*** Opening THE DATA ***

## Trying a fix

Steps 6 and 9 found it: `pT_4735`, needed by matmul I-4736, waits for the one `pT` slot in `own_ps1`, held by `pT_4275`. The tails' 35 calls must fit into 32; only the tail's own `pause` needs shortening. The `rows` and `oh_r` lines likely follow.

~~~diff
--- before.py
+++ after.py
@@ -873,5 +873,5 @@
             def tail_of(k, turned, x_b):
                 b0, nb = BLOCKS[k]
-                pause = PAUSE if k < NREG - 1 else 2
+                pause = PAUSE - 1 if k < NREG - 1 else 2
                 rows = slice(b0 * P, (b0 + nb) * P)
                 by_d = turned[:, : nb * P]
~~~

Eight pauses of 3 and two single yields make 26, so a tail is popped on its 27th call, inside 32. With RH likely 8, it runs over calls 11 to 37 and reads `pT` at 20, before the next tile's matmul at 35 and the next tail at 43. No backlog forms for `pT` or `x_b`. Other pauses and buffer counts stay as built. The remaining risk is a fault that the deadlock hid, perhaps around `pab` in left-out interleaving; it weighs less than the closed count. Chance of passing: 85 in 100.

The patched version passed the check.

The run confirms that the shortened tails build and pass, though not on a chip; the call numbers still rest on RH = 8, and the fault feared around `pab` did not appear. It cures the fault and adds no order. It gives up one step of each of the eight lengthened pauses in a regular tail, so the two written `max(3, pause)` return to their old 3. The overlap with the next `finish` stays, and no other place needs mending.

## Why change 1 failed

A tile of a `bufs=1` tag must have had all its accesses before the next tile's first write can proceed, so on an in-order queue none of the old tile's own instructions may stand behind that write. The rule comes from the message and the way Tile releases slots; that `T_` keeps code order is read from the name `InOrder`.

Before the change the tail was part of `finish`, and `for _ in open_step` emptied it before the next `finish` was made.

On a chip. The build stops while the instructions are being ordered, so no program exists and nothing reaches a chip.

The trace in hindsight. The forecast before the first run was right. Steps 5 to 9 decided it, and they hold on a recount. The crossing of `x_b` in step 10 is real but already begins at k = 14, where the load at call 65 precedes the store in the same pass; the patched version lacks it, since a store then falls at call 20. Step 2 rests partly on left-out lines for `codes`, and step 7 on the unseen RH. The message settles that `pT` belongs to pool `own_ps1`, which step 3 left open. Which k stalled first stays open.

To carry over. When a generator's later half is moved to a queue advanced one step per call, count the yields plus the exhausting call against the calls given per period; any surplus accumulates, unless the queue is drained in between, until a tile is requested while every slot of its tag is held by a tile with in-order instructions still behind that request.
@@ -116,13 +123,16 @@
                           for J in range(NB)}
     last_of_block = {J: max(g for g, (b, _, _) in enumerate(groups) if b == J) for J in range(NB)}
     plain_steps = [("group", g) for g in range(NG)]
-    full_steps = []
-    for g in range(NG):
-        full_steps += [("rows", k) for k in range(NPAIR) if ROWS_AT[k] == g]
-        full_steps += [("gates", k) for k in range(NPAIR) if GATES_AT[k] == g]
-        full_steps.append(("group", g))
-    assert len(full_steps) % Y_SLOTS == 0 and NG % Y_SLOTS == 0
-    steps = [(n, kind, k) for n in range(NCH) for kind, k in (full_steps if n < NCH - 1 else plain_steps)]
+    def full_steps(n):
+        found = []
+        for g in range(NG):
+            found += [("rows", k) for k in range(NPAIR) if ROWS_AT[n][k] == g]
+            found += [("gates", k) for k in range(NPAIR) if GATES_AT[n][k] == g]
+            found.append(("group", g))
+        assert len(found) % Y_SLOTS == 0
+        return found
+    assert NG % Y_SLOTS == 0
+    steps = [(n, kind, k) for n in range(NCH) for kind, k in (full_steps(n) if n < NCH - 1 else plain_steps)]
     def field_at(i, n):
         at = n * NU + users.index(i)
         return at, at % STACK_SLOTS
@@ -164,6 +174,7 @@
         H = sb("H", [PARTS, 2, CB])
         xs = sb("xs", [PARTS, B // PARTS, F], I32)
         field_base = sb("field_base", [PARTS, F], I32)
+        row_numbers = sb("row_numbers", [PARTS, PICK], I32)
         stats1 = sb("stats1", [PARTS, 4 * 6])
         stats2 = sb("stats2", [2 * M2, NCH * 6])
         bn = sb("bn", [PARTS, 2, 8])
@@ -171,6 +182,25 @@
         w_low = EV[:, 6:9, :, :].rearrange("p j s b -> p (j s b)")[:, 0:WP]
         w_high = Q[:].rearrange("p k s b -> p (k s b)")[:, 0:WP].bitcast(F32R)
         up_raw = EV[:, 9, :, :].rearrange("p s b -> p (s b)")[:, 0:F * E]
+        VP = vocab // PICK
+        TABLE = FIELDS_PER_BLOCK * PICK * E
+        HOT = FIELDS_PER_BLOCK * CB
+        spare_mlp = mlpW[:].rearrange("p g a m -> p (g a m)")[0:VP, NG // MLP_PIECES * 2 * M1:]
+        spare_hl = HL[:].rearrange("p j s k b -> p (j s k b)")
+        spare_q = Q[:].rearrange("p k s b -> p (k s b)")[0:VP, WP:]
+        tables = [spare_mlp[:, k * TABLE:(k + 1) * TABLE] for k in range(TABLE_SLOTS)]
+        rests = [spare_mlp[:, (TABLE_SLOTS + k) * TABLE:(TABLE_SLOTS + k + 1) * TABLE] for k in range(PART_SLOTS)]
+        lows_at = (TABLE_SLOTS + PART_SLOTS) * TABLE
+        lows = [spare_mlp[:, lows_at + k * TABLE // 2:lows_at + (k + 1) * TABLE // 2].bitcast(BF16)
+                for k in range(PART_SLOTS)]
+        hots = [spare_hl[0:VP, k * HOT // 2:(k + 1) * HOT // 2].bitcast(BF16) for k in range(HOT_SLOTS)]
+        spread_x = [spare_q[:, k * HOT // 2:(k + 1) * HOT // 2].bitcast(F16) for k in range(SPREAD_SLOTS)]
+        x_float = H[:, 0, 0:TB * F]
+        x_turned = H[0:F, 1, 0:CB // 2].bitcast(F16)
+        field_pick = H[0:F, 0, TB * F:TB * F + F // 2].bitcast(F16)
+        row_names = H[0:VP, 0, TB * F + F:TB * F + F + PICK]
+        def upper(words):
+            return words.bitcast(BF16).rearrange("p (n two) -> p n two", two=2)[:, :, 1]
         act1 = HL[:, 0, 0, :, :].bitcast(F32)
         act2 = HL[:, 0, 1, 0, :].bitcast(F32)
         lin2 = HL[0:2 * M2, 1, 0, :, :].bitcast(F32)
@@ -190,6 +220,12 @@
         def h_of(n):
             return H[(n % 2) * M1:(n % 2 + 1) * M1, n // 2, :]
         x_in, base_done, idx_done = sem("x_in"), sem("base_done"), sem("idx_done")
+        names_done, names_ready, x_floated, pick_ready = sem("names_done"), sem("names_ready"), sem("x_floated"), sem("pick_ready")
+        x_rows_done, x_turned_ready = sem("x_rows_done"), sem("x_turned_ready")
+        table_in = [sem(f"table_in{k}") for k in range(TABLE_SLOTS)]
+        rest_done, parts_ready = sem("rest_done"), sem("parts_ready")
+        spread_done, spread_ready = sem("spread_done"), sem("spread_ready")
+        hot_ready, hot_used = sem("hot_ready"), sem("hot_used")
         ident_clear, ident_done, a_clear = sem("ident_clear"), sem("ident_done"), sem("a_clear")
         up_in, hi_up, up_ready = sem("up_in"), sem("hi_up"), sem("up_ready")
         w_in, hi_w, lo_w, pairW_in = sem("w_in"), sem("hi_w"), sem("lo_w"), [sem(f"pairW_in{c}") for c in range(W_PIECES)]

*** Closing THE DATA ***

Copy verbatim, from the listing above, each line from the one containing "g in range(NG)]" down to the one containing "-164,6 +174,7 @@", inclusive.

▶ FINAL ANSWER
     plain_steps = [("group", g) for g in range(NG)]
-    full_steps = []
-    for g in range(NG):
-        full_steps += [("rows", k) for k in range(NPAIR) if ROWS_AT[k] == g]
-        full_steps += [("gates", k) for k in range(NPAIR) if GATES_AT[k] == g]
-        full_steps.append(("group", g))
-    assert len(full_steps) % Y_SLOTS == 0 and NG % Y_SLOTS == 0
-    steps = [(n, kind, k) for n in range(NCH) for kind, k in (full_steps if n < NCH - 1 else plain_steps)]
+    def full_steps(n):
+        found = []
+        for g in range(NG):
+            found += [("rows", k) for k in range(NPAIR) if ROWS_AT[n][k] == g]
+            found += [("gates", k) for k in range(NPAIR) if GATES_AT[n][k] == g]
+            found.append(("group", g))
+        assert len(found) % Y_SLOTS == 0
+        return found
+    assert NG % Y_SLOTS == 0
+    steps = [(n, kind, k) for n in range(NCH) for kind, k in (full_steps(n) if n < NCH - 1 else plain_steps)]
     def field_at(i, n):
         at = n * NU + users.index(i)
         return at, at % STACK_SLOTS
@@ -164,6 +174,7 @@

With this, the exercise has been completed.